Data extracted from a collection
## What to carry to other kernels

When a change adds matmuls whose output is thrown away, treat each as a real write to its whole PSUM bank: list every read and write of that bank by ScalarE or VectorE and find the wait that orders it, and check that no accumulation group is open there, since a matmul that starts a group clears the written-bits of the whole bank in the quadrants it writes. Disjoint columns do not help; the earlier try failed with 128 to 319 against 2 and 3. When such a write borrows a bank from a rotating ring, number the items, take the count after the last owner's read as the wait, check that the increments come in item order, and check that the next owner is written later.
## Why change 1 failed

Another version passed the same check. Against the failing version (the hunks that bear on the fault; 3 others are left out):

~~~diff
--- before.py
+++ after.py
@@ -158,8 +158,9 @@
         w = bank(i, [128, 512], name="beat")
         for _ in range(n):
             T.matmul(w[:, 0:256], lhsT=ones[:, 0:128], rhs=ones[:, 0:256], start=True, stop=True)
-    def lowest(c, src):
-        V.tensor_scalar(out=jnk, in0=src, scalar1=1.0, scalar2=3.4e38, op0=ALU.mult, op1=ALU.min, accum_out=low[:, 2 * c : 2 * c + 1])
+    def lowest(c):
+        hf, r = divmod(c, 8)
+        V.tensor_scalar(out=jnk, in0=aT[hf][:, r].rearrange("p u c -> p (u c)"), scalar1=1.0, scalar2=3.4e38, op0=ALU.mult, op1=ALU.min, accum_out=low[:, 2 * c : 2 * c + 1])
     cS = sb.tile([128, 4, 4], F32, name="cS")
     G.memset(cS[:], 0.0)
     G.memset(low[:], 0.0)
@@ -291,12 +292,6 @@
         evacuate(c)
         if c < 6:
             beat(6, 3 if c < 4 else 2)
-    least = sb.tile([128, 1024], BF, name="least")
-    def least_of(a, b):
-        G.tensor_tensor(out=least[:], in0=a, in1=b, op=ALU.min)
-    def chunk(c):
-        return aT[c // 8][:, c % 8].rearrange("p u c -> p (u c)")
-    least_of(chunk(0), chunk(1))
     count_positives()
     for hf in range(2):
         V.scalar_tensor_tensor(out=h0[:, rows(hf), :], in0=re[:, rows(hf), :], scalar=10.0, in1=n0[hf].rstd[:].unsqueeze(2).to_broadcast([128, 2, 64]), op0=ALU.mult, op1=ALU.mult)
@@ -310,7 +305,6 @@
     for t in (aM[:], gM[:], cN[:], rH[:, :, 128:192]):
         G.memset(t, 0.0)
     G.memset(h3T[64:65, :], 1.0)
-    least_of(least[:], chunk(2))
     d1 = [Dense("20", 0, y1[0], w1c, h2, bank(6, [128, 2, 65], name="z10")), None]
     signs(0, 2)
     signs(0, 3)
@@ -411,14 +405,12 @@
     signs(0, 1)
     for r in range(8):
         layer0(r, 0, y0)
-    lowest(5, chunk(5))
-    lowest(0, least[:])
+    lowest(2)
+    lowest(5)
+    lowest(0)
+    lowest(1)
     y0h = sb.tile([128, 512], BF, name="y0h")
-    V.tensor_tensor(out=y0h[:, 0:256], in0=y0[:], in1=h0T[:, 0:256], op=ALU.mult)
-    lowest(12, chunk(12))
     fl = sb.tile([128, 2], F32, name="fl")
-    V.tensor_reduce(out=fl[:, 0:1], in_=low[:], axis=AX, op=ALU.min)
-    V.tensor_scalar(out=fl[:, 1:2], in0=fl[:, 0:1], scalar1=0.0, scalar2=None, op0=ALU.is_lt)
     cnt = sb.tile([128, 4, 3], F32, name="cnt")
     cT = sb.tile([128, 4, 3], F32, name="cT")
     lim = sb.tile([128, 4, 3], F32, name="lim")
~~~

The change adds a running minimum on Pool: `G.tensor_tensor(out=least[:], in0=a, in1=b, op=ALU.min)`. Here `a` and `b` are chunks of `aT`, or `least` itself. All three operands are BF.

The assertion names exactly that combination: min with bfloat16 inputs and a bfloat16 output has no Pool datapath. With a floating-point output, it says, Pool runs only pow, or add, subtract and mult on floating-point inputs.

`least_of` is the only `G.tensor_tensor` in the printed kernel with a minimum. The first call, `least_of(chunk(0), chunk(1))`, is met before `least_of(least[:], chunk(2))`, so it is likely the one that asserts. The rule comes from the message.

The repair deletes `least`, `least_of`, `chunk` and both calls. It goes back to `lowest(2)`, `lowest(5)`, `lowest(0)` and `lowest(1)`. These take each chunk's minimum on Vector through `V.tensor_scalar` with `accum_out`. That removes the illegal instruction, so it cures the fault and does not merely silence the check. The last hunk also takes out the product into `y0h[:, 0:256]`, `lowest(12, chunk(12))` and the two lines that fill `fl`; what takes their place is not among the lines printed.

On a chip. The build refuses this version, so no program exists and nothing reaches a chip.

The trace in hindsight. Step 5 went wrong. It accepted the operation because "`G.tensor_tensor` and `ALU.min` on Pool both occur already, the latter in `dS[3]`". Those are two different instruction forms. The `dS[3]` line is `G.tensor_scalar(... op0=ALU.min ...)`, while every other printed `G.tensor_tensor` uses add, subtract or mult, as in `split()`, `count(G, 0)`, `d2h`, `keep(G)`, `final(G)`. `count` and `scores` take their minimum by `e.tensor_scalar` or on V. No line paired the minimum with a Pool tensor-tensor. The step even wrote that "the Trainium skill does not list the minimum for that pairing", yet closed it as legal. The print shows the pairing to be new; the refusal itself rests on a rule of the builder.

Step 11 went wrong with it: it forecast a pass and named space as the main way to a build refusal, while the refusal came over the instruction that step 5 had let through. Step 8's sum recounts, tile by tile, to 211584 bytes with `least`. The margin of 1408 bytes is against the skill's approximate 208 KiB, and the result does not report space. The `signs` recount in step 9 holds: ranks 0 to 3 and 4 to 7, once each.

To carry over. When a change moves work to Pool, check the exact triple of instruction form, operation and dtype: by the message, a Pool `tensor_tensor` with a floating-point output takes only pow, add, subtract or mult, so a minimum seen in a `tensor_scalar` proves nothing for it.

---

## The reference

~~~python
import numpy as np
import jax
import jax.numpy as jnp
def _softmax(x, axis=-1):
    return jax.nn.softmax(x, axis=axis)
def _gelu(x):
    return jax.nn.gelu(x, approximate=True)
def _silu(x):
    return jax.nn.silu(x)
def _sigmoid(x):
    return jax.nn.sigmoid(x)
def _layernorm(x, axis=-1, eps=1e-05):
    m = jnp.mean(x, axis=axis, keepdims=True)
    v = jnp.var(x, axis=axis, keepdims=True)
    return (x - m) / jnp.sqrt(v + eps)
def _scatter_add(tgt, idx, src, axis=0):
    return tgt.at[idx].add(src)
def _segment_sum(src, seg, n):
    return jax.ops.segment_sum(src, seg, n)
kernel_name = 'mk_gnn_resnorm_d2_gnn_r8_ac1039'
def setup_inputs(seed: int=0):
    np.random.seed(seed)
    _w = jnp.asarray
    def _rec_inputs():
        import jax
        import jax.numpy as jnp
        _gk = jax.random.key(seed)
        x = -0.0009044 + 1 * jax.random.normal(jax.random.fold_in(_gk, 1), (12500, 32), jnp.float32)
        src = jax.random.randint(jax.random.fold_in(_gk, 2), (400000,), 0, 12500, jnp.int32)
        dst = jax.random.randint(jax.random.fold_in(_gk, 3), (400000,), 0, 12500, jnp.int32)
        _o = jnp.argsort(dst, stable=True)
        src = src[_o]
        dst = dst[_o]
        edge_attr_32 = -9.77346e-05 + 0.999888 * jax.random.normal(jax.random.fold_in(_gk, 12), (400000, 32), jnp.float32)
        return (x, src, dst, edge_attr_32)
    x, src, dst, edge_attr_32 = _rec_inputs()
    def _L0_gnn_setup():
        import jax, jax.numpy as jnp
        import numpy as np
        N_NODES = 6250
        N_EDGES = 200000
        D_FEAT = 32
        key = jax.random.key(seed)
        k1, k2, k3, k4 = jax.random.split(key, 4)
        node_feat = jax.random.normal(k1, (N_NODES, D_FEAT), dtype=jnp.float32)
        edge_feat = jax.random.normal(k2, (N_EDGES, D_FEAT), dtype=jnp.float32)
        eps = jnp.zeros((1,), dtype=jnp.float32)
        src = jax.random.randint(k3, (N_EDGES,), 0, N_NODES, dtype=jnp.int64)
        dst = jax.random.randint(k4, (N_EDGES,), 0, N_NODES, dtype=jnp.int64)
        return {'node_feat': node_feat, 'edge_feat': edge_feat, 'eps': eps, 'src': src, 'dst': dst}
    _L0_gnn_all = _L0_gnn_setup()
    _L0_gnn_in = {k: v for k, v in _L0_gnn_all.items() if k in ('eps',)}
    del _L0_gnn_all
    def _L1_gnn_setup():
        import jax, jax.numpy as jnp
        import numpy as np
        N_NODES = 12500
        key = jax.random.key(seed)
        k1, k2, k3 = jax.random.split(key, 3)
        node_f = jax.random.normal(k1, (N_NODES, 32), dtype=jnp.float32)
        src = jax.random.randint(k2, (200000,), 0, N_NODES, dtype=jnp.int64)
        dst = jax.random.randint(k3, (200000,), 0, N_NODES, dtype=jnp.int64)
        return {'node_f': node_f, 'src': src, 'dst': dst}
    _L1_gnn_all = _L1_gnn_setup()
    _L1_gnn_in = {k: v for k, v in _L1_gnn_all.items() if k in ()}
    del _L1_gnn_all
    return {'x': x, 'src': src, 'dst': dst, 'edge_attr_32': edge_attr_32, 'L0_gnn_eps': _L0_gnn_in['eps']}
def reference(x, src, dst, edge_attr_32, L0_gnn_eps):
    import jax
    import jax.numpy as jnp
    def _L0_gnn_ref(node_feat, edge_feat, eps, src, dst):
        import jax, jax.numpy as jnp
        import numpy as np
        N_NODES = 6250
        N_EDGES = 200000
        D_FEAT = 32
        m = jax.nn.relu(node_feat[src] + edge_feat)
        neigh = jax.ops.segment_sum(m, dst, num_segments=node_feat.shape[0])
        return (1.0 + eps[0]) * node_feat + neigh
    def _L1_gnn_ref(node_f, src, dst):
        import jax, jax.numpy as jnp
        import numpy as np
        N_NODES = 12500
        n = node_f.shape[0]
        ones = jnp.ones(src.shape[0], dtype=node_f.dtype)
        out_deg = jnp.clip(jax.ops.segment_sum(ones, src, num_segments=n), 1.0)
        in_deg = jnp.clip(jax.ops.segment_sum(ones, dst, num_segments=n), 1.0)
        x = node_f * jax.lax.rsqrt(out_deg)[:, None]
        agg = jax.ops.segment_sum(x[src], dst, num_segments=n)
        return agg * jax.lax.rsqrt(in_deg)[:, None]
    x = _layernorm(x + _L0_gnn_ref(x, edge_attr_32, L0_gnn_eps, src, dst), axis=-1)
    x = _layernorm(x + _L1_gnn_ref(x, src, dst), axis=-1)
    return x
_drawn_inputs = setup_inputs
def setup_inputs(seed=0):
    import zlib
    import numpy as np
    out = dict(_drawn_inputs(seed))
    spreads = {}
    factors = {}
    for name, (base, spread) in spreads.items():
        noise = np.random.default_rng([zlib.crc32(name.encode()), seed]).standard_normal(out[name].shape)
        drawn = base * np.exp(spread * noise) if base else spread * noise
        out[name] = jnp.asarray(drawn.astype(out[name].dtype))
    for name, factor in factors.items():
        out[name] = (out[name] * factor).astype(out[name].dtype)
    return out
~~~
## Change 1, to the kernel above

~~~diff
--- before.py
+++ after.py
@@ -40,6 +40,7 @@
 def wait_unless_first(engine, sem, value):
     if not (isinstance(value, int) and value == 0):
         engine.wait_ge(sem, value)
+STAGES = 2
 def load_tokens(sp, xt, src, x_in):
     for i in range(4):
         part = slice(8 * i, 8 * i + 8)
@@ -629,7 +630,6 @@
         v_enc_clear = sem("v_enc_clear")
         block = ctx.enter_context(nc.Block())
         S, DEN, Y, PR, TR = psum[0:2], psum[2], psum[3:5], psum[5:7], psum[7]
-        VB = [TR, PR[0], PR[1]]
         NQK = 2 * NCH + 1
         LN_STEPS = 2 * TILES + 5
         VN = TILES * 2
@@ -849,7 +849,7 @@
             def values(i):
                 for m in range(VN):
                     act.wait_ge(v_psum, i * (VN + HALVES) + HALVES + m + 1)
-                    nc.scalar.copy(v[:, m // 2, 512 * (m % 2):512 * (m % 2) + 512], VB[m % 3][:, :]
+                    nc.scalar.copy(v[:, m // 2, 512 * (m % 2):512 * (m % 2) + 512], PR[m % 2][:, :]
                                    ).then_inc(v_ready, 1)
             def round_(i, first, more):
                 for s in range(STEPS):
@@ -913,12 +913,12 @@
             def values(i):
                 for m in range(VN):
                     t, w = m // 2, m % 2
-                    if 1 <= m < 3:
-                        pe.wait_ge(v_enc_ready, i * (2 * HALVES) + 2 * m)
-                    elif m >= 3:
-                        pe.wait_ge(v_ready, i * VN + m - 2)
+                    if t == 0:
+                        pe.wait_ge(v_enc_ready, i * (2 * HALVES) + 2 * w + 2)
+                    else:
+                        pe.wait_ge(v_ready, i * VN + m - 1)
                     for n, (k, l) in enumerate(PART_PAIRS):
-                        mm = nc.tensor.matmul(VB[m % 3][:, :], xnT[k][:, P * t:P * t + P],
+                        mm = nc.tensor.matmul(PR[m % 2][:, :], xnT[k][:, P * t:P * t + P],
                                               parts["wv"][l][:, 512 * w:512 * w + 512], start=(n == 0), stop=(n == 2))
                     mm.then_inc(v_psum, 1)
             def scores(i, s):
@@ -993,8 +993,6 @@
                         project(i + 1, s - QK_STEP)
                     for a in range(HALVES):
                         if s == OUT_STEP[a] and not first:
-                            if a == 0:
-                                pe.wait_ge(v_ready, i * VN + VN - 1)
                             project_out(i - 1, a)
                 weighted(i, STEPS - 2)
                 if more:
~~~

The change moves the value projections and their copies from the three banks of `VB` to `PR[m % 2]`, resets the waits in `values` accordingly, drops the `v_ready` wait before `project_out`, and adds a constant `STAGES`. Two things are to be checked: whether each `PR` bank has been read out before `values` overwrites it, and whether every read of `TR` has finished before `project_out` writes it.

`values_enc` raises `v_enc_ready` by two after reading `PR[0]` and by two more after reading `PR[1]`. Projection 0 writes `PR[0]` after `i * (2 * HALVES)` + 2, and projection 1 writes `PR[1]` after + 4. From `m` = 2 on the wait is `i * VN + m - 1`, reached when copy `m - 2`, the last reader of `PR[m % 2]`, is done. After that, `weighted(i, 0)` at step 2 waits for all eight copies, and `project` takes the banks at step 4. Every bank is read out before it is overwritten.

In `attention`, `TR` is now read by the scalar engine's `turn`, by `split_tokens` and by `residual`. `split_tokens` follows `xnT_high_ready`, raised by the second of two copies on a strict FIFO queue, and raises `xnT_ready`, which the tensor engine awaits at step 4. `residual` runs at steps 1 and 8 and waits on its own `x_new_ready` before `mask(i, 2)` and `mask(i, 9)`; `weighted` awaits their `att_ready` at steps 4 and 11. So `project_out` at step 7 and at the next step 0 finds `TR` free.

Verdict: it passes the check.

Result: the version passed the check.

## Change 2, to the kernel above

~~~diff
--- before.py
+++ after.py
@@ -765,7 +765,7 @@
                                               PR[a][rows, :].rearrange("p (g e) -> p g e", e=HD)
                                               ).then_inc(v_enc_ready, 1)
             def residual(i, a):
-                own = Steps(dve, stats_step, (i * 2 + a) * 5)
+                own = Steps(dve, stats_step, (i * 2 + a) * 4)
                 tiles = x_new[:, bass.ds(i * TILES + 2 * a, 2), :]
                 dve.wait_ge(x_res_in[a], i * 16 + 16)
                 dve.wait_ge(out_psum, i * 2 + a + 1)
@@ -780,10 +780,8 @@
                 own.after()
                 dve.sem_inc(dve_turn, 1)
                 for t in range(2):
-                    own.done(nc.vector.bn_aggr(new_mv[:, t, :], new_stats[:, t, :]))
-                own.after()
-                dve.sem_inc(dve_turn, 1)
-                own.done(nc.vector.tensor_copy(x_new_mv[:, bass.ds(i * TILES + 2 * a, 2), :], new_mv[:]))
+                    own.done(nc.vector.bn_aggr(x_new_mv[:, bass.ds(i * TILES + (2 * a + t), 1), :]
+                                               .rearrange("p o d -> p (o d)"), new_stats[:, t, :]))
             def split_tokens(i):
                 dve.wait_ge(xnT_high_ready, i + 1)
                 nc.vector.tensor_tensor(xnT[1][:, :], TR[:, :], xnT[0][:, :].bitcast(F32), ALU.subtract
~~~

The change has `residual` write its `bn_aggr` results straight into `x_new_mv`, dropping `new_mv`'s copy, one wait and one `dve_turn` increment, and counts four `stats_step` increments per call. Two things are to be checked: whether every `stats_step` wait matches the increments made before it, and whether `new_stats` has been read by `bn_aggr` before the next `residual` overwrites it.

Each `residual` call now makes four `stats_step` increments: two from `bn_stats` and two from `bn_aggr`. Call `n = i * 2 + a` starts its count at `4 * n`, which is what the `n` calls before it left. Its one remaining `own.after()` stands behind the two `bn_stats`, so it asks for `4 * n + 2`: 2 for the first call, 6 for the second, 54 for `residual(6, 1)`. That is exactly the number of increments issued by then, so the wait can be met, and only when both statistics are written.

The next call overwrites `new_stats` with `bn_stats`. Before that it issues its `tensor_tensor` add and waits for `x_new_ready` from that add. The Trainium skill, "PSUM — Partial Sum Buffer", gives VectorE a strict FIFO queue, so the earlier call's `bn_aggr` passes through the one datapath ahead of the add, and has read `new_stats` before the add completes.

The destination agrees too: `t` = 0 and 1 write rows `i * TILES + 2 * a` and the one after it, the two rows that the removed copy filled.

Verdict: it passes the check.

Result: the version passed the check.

- [PROBLEM STATEMENT]:
Go to the line with "return jax.nn.silu(x)" in the entries above and repeat every line from there through the line with "v in _L0_gnn_all.items()", exactly and with no other text.

- [RESPONSE AREA]:
    return jax.nn.silu(x)
def _sigmoid(x):
    return jax.nn.sigmoid(x)
def _layernorm(x, axis=-1, eps=1e-05):
    m = jnp.mean(x, axis=axis, keepdims=True)
    v = jnp.var(x, axis=axis, keepdims=True)
    return (x - m) / jnp.sqrt(v + eps)
def _scatter_add(tgt, idx, src, axis=0):
    return tgt.at[idx].add(src)
def _segment_sum(src, seg, n):
    return jax.ops.segment_sum(src, seg, n)
kernel_name = 'mk_gnn_resnorm_d2_gnn_r8_ac1039'
def setup_inputs(seed: int=0):
    np.random.seed(seed)
    _w = jnp.asarray
    def _rec_inputs():
        import jax
        import jax.numpy as jnp
        _gk = jax.random.key(seed)
        x = -0.0009044 + 1 * jax.random.normal(jax.random.fold_in(_gk, 1), (12500, 32), jnp.float32)
        src = jax.random.randint(jax.random.fold_in(_gk, 2), (400000,), 0, 12500, jnp.int32)
        dst = jax.random.randint(jax.random.fold_in(_gk, 3), (400000,), 0, 12500, jnp.int32)
        _o = jnp.argsort(dst, stable=True)
        src = src[_o]
        dst = dst[_o]
        edge_attr_32 = -9.77346e-05 + 0.999888 * jax.random.normal(jax.random.fold_in(_gk, 12), (400000, 32), jnp.float32)
        return (x, src, dst, edge_attr_32)
    x, src, dst, edge_attr_32 = _rec_inputs()
    def _L0_gnn_setup():
        import jax, jax.numpy as jnp
        import numpy as np
        N_NODES = 6250
        N_EDGES = 200000
        D_FEAT = 32
        key = jax.random.key(seed)
        k1, k2, k3, k4 = jax.random.split(key, 4)
        node_feat = jax.random.normal(k1, (N_NODES, D_FEAT), dtype=jnp.float32)
        edge_feat = jax.random.normal(k2, (N_EDGES, D_FEAT), dtype=jnp.float32)
        eps = jnp.zeros((1,), dtype=jnp.float32)
        src = jax.random.randint(k3, (N_EDGES,), 0, N_NODES, dtype=jnp.int64)
        dst = jax.random.randint(k4, (N_EDGES,), 0, N_NODES, dtype=jnp.int64)
        return {'node_feat': node_feat, 'edge_feat': edge_feat, 'eps': eps, 'src': src, 'dst': dst}
    _L0_gnn_all = _L0_gnn_setup()
    _L0_gnn_in = {k: v for k, v in _L0_gnn_all.items() if k in ('eps',)}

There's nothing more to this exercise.